Halaman:Jemari Laurin Antologi Cerpen Remaja Sumbar.pdf/174

Dari Wikisumber bahasa Indonesia, perpustakaan bebas
Halaman ini tervalidasi

 “Permisi, Pak!” ujar Adi santai.

 “Mau beli apa, Nak?” tanya pemilik toko itu. Hari ini ia memakai baju putih lengan panjang dan celana panjang berwarna hitam.

 “Saya mau beli pensil mekanik yang ada mainan, seperti kue itu,” pinta Adi. Hah? Apa maksudnya dengan beli pensil segala?
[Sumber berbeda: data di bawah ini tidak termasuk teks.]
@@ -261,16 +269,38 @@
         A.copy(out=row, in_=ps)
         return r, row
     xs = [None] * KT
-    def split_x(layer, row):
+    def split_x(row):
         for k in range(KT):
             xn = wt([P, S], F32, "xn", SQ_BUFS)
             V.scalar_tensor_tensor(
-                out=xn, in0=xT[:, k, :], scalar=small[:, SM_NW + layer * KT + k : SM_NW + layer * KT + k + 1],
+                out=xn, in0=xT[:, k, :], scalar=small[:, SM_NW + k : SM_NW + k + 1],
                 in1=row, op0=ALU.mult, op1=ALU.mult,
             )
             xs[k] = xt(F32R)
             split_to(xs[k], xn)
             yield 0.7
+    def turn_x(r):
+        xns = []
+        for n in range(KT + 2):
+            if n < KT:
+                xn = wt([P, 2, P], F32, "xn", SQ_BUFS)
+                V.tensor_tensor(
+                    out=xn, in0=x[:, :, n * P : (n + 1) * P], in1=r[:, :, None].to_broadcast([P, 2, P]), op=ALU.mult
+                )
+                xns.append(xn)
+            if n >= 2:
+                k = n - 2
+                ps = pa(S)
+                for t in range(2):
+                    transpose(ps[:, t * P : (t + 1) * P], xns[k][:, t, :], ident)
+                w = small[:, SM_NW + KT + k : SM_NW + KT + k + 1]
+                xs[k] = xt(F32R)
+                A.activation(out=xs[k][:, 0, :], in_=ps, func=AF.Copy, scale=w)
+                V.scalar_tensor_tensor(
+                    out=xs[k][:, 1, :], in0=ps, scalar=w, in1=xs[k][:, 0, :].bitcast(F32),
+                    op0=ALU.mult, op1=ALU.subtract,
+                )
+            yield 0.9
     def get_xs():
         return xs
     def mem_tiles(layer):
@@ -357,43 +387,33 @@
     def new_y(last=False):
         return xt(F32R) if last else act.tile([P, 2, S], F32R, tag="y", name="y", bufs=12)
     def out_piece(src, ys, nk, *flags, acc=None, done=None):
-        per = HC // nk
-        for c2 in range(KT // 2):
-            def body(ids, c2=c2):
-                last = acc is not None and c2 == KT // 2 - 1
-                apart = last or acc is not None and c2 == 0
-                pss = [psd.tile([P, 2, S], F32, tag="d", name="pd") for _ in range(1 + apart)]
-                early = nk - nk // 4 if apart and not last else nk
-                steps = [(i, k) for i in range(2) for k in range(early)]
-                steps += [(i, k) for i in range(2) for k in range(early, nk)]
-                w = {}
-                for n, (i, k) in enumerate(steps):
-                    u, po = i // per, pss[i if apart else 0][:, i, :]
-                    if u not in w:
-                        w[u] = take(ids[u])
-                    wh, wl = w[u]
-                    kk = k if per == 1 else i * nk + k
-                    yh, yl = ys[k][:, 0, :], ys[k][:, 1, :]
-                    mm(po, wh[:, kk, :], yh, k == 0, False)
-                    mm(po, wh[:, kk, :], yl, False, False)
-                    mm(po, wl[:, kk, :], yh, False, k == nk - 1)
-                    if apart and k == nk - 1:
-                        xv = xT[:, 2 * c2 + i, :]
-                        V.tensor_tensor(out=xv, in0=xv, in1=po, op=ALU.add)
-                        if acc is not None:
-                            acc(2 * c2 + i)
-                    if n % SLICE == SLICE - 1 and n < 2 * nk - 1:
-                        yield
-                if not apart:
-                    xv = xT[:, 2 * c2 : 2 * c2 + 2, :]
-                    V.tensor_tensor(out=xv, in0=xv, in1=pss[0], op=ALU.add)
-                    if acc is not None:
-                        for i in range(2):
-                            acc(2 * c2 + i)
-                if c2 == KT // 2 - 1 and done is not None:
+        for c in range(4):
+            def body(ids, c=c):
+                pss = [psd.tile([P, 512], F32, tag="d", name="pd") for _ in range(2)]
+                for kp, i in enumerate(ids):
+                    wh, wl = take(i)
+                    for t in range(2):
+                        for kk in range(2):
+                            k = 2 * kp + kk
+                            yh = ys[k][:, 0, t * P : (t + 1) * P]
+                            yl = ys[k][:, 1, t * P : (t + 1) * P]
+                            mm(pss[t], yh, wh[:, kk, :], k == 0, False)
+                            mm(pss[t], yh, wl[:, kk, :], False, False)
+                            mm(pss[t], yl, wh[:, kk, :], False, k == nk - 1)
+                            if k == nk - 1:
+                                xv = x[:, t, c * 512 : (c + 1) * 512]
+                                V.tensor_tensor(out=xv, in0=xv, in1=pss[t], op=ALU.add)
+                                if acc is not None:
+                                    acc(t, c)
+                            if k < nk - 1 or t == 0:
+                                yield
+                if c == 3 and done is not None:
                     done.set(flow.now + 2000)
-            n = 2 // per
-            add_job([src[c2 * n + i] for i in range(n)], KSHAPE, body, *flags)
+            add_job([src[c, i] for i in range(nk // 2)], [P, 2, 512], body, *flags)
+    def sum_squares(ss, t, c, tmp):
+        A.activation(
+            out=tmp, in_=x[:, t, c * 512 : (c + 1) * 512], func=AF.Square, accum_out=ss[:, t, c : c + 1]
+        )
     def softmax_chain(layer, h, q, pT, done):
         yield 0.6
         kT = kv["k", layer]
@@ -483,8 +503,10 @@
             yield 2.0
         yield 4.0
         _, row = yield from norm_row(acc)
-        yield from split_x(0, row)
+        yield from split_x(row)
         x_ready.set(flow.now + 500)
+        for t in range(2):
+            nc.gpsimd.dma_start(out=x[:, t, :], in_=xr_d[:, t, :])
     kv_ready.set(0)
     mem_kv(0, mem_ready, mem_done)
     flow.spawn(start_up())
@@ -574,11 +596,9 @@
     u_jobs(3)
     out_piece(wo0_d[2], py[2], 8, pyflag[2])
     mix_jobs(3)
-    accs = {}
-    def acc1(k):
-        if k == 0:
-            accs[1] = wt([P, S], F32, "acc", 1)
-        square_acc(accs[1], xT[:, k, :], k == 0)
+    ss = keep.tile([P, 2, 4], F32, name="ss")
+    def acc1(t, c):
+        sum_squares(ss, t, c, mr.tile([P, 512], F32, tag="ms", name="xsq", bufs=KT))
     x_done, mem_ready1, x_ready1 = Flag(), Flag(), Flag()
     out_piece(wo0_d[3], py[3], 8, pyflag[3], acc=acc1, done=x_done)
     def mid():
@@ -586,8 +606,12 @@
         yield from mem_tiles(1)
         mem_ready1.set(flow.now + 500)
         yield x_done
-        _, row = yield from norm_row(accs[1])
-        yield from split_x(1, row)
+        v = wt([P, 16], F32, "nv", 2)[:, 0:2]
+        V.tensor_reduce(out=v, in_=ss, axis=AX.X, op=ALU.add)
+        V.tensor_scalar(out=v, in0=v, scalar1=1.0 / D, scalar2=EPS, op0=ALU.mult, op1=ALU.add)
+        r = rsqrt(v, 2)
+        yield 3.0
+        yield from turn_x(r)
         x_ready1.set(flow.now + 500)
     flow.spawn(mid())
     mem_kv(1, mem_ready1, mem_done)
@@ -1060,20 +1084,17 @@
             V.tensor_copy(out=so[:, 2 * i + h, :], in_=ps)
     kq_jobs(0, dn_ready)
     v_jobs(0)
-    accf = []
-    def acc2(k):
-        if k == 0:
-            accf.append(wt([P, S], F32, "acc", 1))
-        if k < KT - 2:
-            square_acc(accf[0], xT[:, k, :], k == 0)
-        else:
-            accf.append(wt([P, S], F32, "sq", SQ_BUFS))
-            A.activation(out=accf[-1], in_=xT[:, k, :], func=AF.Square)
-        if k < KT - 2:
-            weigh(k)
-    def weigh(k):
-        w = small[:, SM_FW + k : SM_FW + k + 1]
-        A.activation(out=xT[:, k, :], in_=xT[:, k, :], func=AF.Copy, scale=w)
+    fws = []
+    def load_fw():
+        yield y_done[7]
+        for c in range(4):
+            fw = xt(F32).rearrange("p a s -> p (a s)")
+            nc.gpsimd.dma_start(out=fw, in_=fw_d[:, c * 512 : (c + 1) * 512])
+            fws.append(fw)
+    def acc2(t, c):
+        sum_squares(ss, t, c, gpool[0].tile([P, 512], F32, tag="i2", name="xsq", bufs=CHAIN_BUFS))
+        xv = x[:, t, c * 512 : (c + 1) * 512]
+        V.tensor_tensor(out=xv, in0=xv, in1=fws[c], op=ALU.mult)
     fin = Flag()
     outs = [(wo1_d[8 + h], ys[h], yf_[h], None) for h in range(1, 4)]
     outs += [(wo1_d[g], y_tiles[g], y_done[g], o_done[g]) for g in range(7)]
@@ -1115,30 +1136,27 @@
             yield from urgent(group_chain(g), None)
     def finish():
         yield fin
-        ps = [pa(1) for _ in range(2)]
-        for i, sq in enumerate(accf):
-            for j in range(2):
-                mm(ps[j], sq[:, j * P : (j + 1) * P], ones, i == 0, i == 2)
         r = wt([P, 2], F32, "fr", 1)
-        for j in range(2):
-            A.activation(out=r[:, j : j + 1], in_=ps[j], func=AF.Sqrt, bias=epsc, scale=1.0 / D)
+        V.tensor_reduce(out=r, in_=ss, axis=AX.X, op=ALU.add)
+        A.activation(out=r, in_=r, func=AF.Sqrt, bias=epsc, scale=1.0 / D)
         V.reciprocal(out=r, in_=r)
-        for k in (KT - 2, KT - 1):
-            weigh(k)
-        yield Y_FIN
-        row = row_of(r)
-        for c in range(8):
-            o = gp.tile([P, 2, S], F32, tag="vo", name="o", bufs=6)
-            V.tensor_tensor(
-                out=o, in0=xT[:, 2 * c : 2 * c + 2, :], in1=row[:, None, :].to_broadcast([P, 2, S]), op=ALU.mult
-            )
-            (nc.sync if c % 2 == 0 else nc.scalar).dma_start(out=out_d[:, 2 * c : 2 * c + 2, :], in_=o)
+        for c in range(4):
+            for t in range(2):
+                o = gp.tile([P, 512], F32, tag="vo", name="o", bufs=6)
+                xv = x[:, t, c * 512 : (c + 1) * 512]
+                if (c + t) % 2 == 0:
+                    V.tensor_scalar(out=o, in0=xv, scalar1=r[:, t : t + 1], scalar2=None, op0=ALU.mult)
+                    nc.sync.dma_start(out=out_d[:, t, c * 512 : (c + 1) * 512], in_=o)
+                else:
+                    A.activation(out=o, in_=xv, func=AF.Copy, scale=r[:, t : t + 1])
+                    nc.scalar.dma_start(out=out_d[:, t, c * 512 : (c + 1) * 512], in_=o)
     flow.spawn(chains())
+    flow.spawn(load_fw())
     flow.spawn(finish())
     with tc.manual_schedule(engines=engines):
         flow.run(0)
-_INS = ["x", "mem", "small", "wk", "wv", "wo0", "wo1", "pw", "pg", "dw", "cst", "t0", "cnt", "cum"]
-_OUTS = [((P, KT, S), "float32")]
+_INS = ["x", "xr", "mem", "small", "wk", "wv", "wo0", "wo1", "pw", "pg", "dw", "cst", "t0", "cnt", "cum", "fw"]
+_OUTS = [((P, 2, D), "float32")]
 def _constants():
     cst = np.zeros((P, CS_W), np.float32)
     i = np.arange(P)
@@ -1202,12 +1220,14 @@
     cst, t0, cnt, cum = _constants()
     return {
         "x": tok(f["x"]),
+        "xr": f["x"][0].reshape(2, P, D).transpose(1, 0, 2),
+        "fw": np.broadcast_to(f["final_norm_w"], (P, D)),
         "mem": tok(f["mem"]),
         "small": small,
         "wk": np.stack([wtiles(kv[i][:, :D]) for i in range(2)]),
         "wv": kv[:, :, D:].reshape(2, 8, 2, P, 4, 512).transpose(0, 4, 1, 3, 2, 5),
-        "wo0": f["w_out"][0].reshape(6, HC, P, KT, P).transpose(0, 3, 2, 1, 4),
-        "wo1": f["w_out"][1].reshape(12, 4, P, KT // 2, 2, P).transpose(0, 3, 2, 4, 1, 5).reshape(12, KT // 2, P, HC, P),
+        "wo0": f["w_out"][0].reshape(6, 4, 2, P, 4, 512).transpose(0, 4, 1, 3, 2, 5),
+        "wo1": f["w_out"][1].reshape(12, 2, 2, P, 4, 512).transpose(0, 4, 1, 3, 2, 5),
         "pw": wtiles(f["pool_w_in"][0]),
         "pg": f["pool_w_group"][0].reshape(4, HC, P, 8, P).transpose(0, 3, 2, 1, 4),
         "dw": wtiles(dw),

 “Yang itu, ya?” jawab bapak itu sedikit mengernyitkan dahinya saat mendengar kata 'kue'.

 “Ya, betul. Kok, Bapak kaget, sih? Setiap orang, kan, pasti pernah makan kue?” komentar Adi.

 “Apa maksudnya?” tanya bapak itu agak tersinggung.

 “Jadi, benar ya, kalau Bapak punya saudara yang buka toko kue di malam hari itu? Mengapa Bapak nggak ikutan?” tambah Adi tak peduli.

 “Apaan, sih! Dari dulu sampai sekarang saya tidak akan pernah mau membuka toko kue macam dia. Lagi pula saya tidak mahir, tuh!” serunya benar-benar marah.

 “Hah...! Jadi, hanya karena itu Bapak tidak mau?” ucap Adi tampak lega.

 “Apa?” gumam bapak itu sambil mengerutkan dahinya.

 “Maksudnya..., kan, Bapak bisa menjelaskannya dulu pada Pak Hesti.”

 “Paman!” seru Rasel tiba-tiba muncul dari luar. Dia seorang perempuan berambut hitam dan ikal. Wajahnya imut dan putih.

 “Ra .... Rasel? Mengapa ada di sini?” ucap bapak itu kaget.

 “Kami sudah dengar, lho;;! Jadi kapan kita latihan?” tambah Pak Hesti, sang pemilik toko kue.

 “Latihan? Apa maksudmu, Hesti?” teriaknya terbelalak kaget.

 “Kau tidak mau membantu usaha toko kue karena kau tidak bisa membuat kue, kan? Kalau kau sudah bisa, apa kau mau meneruskan usaha orang tua kita bersama-sama?” ucap Pak Hesti lembut pada saudara kembarnya.

 “He, Hesti? Kau bodoh! Mana mungkin aku...?” ucap paman itu terputus. Ia menutupi wajahnya yang berlinang air mata dengan tangannya.